第6回ドリーム小説大賞
選考概要
編集部内で大賞候補作としたのは、「モザイクの月」「真鶴さんには関係ない」「暗闘・凛王戦 ~ヤミ将棋棋戦の行方~」「トッケイくんが、笑う」の4作品。
選考の結果、いずれもそのまま出版化するのは難しいと考え、編集部内で支持の高かった「真鶴さんには関係ない」「トッケイくんが、笑う」の2作を特別賞に選出することとした。
「真鶴さんには関係ない」は、小さな設備会社の看板猫「真鶴さん」の周囲を取り巻く人々のドタバタを温かく切り取った作品。どことなくふてぶてしい真鶴さんが実は皆の心の拠り所として存在している様子が巧みに描かれており、そのほのぼのとした雰囲気に好感が持てると評価が高かった。
「トッケイくんが、笑う」は、日常と非日常の狭間を淡々とした文体で描いた良作。主人公の女性の部屋に棲みついた家守(ヤモリ)という少し不思議なモチーフを効果的に登場させることで、作品全体にやわらかな緊張感を与え、読者を最後まで飽きさせない独特な世界観を創り上げている点が良かった。
なし
領主を継いだので好き勝手やってみた
真鶴さんには関係ない
飼い猫「真鶴さん」の周囲の人々の関係性が温かみのある筆致で、丁寧に描かれている点が魅力的でした。また構成も巧みで、ほんわかした雰囲気を壊すことなく、物語がテンポ良く展開されていると思います。老若男女問わず、幅広い層が楽しむことができる作品だと感じました。
トッケイくんが、笑う
家守(ヤモリ)を重要キャラクターとして据える着眼点が独特で、壁を這い回るもの言わぬヤモリが実は家人を見守っていたということが、何ともいえない味わいを読み手に与えてくれたと思います。また、兄の正体をめぐっての二重三重の仕掛けなど、ストーリーを組み立てる巧みさが光っておりました。

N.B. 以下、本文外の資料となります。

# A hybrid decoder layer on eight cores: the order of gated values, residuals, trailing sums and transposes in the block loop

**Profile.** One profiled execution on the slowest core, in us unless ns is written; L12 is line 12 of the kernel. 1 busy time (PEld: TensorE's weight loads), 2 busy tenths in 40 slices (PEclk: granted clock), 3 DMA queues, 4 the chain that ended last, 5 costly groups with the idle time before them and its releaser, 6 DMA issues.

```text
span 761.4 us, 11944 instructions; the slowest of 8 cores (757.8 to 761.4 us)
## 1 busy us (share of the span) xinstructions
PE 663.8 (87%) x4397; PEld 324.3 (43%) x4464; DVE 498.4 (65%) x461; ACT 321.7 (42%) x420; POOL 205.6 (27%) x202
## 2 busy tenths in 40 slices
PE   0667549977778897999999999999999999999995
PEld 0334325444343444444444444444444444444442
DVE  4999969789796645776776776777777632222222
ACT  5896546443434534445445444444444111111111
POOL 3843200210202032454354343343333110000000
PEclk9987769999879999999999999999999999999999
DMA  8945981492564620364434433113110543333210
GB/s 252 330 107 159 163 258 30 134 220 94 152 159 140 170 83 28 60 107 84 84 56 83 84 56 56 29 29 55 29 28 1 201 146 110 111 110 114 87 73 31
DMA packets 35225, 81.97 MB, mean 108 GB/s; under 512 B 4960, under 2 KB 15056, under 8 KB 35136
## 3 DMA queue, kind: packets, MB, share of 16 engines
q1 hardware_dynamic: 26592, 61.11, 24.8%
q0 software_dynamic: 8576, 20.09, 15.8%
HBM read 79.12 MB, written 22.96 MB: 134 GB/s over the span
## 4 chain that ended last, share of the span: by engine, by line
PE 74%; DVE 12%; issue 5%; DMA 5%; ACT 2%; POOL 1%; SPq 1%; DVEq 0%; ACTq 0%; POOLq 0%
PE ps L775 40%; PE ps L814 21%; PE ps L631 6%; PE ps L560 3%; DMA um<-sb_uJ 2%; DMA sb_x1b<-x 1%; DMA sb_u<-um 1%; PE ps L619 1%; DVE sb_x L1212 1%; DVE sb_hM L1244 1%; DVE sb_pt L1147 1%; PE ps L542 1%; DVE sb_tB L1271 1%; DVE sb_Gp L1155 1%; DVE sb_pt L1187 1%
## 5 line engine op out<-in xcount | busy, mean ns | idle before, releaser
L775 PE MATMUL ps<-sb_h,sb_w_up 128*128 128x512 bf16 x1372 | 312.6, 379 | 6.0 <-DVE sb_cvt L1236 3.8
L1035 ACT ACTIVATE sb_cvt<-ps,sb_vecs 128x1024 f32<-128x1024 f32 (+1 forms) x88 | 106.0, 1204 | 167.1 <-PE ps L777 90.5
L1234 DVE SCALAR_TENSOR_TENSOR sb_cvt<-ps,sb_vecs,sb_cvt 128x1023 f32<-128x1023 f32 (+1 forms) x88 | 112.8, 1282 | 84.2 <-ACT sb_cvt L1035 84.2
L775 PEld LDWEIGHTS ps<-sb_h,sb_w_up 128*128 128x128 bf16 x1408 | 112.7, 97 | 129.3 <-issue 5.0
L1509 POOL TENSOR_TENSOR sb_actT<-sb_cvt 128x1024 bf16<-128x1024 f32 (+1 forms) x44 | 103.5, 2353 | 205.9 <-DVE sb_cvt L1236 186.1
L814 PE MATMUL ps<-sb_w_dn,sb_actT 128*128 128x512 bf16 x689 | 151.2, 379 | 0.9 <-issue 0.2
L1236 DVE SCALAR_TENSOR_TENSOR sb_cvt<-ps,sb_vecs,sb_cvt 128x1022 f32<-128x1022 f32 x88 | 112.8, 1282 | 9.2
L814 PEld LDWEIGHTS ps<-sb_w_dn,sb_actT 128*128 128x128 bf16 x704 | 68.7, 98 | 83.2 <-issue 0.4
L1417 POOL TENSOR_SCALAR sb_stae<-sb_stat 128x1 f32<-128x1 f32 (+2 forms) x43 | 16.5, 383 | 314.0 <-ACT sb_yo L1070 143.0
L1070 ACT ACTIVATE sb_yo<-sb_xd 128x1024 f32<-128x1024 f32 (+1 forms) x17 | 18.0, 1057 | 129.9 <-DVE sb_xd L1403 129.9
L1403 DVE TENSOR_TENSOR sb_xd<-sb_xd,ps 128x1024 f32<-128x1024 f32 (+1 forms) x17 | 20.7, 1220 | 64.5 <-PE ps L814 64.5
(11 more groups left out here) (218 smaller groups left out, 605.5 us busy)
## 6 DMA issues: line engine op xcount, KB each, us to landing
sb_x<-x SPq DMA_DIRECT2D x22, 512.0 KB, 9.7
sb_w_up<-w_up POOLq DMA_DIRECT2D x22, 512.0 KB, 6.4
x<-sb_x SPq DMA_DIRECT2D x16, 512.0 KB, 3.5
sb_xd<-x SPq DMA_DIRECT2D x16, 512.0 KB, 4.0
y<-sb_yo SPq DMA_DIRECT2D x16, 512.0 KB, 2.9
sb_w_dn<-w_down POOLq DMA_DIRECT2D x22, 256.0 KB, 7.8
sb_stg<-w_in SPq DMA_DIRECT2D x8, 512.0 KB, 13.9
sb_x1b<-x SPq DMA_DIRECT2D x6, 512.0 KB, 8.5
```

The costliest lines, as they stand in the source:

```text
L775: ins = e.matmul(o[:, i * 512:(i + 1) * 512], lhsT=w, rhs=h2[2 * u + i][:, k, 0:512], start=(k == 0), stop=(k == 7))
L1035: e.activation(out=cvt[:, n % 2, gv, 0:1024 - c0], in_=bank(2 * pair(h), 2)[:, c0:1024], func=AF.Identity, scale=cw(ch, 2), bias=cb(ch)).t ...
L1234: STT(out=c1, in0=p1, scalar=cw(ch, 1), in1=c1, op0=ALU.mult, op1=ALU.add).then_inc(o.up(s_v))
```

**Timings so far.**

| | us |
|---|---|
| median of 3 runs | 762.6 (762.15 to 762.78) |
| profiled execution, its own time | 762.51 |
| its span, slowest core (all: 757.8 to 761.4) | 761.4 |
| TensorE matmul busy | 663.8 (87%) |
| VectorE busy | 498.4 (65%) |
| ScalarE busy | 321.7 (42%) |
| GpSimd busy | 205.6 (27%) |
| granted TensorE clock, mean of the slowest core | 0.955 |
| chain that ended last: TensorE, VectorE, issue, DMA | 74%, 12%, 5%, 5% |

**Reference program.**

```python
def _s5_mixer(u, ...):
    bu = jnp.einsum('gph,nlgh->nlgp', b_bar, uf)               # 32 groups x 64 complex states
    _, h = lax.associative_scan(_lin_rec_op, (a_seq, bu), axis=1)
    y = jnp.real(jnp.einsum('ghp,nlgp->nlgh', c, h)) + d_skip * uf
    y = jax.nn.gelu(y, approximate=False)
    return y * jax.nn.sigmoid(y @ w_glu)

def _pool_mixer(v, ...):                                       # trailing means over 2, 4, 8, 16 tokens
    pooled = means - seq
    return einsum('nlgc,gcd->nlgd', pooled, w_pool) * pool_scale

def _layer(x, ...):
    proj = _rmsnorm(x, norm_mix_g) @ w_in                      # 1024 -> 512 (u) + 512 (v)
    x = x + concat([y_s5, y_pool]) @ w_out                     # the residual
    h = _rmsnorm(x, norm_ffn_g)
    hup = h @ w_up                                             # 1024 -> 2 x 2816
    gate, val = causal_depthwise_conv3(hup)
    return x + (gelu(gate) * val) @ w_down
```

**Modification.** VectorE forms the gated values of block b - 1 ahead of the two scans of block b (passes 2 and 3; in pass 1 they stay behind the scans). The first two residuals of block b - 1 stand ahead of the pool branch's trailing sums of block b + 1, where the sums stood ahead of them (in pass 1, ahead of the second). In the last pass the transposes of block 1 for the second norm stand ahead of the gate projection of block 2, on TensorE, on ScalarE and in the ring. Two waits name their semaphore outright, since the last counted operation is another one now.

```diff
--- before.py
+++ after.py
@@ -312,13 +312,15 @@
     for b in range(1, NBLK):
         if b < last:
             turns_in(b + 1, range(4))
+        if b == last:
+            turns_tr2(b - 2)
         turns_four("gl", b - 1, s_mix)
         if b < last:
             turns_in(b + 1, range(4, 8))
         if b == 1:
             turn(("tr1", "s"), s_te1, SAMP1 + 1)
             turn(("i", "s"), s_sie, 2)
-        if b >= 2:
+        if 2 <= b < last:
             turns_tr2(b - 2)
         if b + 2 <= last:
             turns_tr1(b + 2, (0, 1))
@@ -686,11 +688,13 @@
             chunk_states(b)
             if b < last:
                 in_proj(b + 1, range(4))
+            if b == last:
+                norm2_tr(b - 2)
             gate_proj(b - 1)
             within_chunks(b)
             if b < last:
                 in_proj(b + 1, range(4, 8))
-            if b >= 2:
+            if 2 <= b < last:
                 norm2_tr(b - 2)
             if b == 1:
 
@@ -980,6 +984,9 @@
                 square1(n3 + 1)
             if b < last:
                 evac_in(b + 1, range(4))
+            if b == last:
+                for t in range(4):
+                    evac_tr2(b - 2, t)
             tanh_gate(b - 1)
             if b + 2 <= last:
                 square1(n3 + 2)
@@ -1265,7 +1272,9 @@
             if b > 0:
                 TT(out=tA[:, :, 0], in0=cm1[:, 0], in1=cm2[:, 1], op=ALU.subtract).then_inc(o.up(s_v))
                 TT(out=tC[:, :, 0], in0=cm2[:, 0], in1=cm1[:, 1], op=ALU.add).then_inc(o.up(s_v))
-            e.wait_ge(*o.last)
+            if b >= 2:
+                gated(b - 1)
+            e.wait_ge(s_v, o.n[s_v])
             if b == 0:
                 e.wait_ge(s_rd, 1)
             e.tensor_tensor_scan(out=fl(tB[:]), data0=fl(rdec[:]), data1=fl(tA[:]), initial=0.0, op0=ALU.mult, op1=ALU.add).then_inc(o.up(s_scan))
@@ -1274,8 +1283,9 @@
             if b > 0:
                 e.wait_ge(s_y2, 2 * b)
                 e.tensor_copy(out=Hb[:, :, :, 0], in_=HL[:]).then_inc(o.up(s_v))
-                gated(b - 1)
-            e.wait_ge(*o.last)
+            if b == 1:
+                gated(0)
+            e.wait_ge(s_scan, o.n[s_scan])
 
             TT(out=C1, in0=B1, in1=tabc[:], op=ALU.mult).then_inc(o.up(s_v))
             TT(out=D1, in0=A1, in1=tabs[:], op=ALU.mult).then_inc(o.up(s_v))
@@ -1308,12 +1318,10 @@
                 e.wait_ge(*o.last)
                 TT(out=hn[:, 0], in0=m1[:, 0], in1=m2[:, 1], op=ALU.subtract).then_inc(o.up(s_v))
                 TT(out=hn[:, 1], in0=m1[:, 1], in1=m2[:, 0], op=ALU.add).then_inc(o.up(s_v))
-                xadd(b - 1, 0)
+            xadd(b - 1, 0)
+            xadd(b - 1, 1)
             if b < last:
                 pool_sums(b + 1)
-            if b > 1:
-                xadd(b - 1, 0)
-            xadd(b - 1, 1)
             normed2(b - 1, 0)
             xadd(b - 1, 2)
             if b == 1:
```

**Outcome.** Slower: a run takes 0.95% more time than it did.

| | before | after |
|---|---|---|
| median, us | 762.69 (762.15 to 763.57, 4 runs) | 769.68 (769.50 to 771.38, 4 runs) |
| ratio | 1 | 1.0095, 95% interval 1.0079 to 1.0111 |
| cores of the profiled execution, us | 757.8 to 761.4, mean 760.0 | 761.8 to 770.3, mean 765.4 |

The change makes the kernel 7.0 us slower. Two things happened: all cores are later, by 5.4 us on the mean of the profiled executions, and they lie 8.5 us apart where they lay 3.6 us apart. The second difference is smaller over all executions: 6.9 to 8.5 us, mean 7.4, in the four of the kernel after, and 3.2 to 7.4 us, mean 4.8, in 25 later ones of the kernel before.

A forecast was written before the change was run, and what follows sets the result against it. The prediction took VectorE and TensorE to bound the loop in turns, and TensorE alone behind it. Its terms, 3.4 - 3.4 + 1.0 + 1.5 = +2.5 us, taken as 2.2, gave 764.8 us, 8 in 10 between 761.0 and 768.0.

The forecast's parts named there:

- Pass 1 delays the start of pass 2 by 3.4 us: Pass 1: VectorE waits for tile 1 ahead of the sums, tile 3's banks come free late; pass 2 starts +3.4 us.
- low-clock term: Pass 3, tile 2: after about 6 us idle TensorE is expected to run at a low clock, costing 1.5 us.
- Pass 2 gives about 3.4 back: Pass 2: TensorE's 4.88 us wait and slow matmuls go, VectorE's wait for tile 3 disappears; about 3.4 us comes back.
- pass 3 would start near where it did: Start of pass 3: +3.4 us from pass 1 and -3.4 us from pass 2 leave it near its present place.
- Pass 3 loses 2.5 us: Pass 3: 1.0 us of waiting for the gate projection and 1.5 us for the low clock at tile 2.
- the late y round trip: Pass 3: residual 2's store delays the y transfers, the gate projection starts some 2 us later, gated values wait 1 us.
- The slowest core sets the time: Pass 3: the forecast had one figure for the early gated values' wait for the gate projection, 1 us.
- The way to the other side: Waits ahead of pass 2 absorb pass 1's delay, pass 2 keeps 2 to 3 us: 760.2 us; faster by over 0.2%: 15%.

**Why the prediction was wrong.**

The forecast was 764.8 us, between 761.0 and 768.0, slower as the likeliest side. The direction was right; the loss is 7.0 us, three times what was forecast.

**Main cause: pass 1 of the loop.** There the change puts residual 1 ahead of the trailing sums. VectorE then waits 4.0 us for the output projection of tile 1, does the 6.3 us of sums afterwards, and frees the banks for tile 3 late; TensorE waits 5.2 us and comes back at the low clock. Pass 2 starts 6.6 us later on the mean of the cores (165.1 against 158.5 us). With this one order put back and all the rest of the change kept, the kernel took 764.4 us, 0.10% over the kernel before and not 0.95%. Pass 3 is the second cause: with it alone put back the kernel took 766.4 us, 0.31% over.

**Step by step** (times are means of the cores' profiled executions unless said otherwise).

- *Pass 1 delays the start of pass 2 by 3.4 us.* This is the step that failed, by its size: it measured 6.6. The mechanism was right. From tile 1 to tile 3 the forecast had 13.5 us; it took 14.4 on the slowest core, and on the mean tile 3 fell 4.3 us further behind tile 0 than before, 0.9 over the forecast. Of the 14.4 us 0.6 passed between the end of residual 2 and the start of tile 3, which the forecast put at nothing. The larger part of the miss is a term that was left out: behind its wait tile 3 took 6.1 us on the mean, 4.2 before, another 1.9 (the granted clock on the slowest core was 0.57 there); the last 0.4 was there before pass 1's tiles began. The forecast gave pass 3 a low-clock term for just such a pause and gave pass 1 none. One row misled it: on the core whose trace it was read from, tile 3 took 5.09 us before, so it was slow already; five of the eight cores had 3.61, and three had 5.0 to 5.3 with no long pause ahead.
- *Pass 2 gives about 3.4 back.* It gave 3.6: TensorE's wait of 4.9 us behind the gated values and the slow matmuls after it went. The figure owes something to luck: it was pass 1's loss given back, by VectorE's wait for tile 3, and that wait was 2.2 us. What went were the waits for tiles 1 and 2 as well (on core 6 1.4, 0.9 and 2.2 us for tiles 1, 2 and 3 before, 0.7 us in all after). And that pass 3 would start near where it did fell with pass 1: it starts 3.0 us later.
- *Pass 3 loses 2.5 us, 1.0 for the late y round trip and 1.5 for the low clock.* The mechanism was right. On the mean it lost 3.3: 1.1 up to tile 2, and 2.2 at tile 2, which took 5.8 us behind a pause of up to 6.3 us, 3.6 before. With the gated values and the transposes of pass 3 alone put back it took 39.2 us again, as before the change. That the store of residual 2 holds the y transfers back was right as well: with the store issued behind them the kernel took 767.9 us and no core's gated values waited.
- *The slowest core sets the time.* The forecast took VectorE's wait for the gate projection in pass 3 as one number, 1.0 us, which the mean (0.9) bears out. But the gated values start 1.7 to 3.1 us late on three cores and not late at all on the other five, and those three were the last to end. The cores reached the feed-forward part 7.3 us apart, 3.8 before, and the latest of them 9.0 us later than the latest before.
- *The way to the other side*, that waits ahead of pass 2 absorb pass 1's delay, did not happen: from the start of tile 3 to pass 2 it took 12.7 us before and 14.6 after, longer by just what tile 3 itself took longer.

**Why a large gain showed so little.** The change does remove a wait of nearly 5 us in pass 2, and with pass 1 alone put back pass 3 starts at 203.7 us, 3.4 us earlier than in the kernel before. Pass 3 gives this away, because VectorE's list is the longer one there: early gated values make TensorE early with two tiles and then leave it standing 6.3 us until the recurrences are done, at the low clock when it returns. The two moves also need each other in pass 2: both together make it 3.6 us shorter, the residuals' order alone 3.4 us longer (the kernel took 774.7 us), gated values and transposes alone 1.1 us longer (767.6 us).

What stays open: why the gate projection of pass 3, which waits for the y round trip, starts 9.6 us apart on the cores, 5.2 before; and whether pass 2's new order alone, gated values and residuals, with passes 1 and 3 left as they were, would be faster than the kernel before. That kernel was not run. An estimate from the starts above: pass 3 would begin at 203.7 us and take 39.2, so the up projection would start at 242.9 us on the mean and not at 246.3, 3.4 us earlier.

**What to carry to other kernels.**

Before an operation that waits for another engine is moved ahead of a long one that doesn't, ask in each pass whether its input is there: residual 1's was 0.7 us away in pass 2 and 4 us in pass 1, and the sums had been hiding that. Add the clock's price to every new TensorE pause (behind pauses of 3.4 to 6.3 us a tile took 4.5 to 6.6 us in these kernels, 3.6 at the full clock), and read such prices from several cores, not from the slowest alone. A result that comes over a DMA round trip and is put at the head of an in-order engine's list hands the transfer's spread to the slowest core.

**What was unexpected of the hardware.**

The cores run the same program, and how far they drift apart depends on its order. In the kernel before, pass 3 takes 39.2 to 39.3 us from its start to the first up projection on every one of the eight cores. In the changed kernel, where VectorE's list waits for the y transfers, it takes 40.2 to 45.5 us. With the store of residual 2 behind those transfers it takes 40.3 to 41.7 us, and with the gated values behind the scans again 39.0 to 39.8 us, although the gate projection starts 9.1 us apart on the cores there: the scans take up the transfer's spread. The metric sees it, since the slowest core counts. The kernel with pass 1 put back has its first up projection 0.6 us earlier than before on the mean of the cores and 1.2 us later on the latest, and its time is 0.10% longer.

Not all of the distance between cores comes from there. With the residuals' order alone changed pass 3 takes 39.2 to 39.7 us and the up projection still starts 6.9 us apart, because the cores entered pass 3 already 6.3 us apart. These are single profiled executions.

※受賞作については大賞ランキングの最終順位を追記しております。
ポイント最上位作品として、“読者賞”に決定いたしました。領主を引き継ぎ、「好き勝手やる」と言うものの、領民思いの行動ばかり取ってしまう偽悪的な主人公に魅力を感じます。また、家来や側近との掛け合いも軽快で読者を引き込む力のある作品だと思いました。